20x20 resin coated
When I was a little girl my Aunt had an all-white long-haired Persian cat named Sadie. There was nothing in life I wanted more than an all-white fluffy cat of my own. Sadie never liked me. Probably because I pet her tail backward to see what would happen. When I was five, my uncle had returned from a trip to Australia. He had brought me a gray and brown koala puppet. Her ears were fluffy white just like Sadies tail, so I named her Sadie.
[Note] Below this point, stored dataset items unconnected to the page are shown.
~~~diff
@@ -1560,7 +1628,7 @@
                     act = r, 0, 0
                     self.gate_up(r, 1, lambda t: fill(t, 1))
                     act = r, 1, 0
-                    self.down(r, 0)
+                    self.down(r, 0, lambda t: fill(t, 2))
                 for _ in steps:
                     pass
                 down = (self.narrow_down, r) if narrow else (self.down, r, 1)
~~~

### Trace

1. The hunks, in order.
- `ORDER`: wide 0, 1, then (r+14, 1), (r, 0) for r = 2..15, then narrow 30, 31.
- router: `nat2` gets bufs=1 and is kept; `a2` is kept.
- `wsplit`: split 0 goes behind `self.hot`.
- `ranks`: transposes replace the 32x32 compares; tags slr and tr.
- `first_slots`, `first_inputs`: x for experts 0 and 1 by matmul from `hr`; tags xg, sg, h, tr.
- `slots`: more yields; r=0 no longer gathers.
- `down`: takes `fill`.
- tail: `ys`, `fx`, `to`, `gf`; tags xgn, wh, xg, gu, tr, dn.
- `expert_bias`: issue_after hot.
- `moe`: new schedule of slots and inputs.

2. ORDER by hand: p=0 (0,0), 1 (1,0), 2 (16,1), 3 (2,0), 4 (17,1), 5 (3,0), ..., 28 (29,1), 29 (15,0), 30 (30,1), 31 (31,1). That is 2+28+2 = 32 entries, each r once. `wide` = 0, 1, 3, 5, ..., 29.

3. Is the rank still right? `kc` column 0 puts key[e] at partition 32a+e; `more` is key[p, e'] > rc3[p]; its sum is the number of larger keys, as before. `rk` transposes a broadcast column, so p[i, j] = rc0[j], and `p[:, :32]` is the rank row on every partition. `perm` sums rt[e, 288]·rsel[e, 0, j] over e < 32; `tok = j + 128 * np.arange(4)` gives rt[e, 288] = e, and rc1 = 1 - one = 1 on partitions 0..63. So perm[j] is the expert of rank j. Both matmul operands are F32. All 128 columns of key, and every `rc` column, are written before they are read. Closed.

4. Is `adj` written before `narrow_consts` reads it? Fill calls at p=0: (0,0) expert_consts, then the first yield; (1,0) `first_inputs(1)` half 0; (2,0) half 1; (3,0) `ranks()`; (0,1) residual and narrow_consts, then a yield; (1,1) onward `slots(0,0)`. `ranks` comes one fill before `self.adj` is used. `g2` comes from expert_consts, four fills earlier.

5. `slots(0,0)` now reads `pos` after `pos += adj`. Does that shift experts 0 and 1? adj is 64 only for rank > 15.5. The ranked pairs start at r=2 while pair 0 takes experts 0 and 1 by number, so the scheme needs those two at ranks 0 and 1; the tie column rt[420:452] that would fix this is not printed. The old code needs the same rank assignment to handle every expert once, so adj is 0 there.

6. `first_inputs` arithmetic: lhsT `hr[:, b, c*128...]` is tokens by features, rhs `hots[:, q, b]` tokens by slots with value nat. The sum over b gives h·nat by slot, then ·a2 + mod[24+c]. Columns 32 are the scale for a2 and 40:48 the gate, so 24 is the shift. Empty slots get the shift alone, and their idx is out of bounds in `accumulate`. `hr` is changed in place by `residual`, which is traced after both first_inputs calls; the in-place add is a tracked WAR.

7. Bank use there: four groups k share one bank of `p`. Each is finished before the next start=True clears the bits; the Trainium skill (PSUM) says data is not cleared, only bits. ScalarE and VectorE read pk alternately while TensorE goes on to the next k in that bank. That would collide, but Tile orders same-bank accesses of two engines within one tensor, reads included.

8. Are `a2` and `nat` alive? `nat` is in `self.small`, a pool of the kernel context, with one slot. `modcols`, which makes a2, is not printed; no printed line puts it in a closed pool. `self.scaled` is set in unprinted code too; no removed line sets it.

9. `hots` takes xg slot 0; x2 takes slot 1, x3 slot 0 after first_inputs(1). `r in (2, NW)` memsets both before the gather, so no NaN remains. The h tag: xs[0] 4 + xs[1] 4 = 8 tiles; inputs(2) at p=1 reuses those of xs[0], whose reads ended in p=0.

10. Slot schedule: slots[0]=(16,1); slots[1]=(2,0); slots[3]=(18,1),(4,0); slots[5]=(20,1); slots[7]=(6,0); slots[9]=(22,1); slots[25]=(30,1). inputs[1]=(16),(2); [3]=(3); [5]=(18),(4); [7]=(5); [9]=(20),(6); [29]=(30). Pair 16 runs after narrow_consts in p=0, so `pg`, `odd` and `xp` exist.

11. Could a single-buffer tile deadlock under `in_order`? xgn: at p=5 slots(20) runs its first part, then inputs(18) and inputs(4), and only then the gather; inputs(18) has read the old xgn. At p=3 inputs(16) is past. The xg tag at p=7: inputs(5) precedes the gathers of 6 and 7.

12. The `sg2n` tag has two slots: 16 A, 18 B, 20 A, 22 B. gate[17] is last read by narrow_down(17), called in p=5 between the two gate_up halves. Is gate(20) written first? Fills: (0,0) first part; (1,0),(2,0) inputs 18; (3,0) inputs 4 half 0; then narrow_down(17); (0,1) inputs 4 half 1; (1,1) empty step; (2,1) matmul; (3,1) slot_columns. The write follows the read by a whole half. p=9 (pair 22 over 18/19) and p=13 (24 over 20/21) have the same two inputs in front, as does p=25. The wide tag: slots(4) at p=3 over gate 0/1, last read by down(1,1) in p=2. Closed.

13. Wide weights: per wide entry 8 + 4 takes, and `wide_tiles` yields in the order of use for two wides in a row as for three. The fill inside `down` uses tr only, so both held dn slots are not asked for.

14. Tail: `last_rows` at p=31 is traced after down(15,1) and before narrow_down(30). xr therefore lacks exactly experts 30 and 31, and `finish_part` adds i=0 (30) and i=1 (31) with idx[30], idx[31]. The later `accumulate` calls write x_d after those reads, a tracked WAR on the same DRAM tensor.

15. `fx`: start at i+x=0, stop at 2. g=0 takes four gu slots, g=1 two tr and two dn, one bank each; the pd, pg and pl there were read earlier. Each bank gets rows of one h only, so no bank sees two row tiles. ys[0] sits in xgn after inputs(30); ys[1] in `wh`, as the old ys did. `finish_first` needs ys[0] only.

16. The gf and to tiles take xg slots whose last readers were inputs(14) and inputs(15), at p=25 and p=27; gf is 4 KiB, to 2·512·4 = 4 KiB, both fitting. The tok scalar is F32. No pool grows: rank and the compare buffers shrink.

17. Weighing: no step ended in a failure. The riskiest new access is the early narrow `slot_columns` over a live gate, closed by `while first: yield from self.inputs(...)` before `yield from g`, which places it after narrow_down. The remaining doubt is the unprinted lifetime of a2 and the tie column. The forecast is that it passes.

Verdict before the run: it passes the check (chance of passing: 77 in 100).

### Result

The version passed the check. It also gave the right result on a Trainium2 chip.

Sadie the koala became my childhood companion. She went everywhere with me. Once Pretzel our dachshund got her and ripped up her nose. My grandfather did “surgery” on Sadie and sewed her black nose back together. He was always a hero and that’s only one example. I can still feel sitting intensely in his amber-lit kitchen, the smell of burnt coffee and peanut butter and toast. He always sat at the head of his kitchen. I was so afraid she wouldn’t be the same after she had been hurt. But my Grandfather was magic, and Sadie was even more important to me. She slept with me every night and I’d bring her to school in my backpack. She knew how awful school was.
In my early 20s when my life got really crazy, everything I owned was thrown onto a curb in February on Lake Shore Drive in Chicago. I was so far gone it didn’t matter. I picked up a photo album of my daughter, a blue glass bowl, and walked away from all of it. Sadie was in that pile.
I think there are layers of going to hell and getting out of hell alive that we are all required to experience each lifetime. I’ve always considered this specific lifetime advanced placement life.
15 years after the Chicago in February drama - a lot of therapy, recovery, yoga, meditation, art and healing had happened. My then love interest moved to Las Vegas to try to see if we could be in a relationship together. We had already both known for half of a year that we were meant to be together. We met on a fluke for one day and he traveled around the world for a year - writing to me about each place he visited. He taught me that the world was an adventure to be seen and felt, and that anything in life is possible. Perth, Australia was the last place he traveled to before he moved to Las Vegas.
Kevin and I had a connection like I had never experienced. He has this way of allowing me to always feel listened to,valuable, and safe. He has the most emotional intelligence I have ever seen in a person and tells the best, most animated stories. Those are my favorite things about him.
When he finally moved here, he walked up to me in the airport. I was so nervous I was speechless. Under his left arm was a gray koala bear, with a giant black nose and fluffy white ears. I was so overwhelmed that I had no ability to explain.
That was six years ago. Seeing my future husband walk up to me in an airport after a year apart - walking towards me to start our lives together holding a near replica of my childhood stuffed toy - completely by coincidence (I never told him about Sadie) - was like dumbfounded, overwhelmed, exuberant joy. But also a sparkling comfort and sweeping sense of movement.
To me, those feelings are exactly what this painting looks, feels like and moves as. There are parts of ourselves that we think we will never get back, only for them to come strolling up to us - a gift within a gift - that we don’t see coming.
This is a painting about joy and surprise. Everything about her is over the top and dramatic - a moment of perfection.